── Records shown

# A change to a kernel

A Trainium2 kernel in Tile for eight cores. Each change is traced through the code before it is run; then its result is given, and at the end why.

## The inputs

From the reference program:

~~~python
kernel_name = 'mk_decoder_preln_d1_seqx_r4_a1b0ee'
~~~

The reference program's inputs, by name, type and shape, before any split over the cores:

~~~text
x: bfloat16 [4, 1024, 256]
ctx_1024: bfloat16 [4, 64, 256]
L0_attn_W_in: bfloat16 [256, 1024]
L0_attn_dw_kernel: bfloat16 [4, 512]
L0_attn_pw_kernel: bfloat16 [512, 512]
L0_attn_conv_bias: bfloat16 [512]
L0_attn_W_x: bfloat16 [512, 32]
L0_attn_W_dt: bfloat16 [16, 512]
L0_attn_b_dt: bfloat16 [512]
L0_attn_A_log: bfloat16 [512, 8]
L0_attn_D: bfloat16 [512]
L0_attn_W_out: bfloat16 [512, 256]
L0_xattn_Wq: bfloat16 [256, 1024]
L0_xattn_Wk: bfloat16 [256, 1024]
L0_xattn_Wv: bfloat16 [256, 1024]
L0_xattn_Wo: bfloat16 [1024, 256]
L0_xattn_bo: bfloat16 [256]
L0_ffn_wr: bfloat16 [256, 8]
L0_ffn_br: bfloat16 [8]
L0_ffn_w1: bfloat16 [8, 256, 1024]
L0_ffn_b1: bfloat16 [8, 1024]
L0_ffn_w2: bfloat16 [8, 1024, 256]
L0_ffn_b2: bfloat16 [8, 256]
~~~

────

Copy out each record word for word.

# A change to a kernel

A Trainium2 kernel in Tile for eight cores. Each change is traced through the code before it is run; then its result is given, and at the end why.

## The inputs

From the reference program:

~~~python
kernel_name = 'mk_decoder_preln_d1_seqx_r4_a1b0ee'
~~~

The reference program's inputs, by name, type and shape, before any split over the cores:

~~~text
x: bfloat16 [4, 1024, 256]
ctx_1024: bfloat16 [4, 64, 256]
L0_attn_W_in: bfloat16 [256, 1024]
L0_attn_dw_kernel: bfloat16 [4, 512]
L0_attn_pw_kernel: bfloat16 [512, 512]
L0_attn_conv_bias: bfloat16 [512]
L0_attn_W_x: bfloat16 [512, 32]
L0_attn_W_dt: bfloat16 [16, 512]
L0_attn_b_dt: bfloat16 [512]
L0_attn_A_log: bfloat16 [512, 8]
L0_attn_D: bfloat16 [512]
L0_attn_W_out: bfloat16 [512, 256]
L0_xattn_Wq: bfloat16 [256, 1024]
L0_xattn_Wk: bfloat16 [256, 1024]
L0_xattn_Wv: bfloat16 [256, 1024]
L0_xattn_Wo: bfloat16 [1024, 256]
L0_xattn_bo: bfloat16 [256]
L0_ffn_wr: bfloat16 [256, 8]
L0_ffn_br: bfloat16 [8]
L0_ffn_w1: bfloat16 [8, 256, 1024]
L0_ffn_b1: bfloat16 [8, 1024]
L0_ffn_w2: bfloat16 [8, 1024, 256]
L0_ffn_b2: bfloat16 [8, 256]
~~~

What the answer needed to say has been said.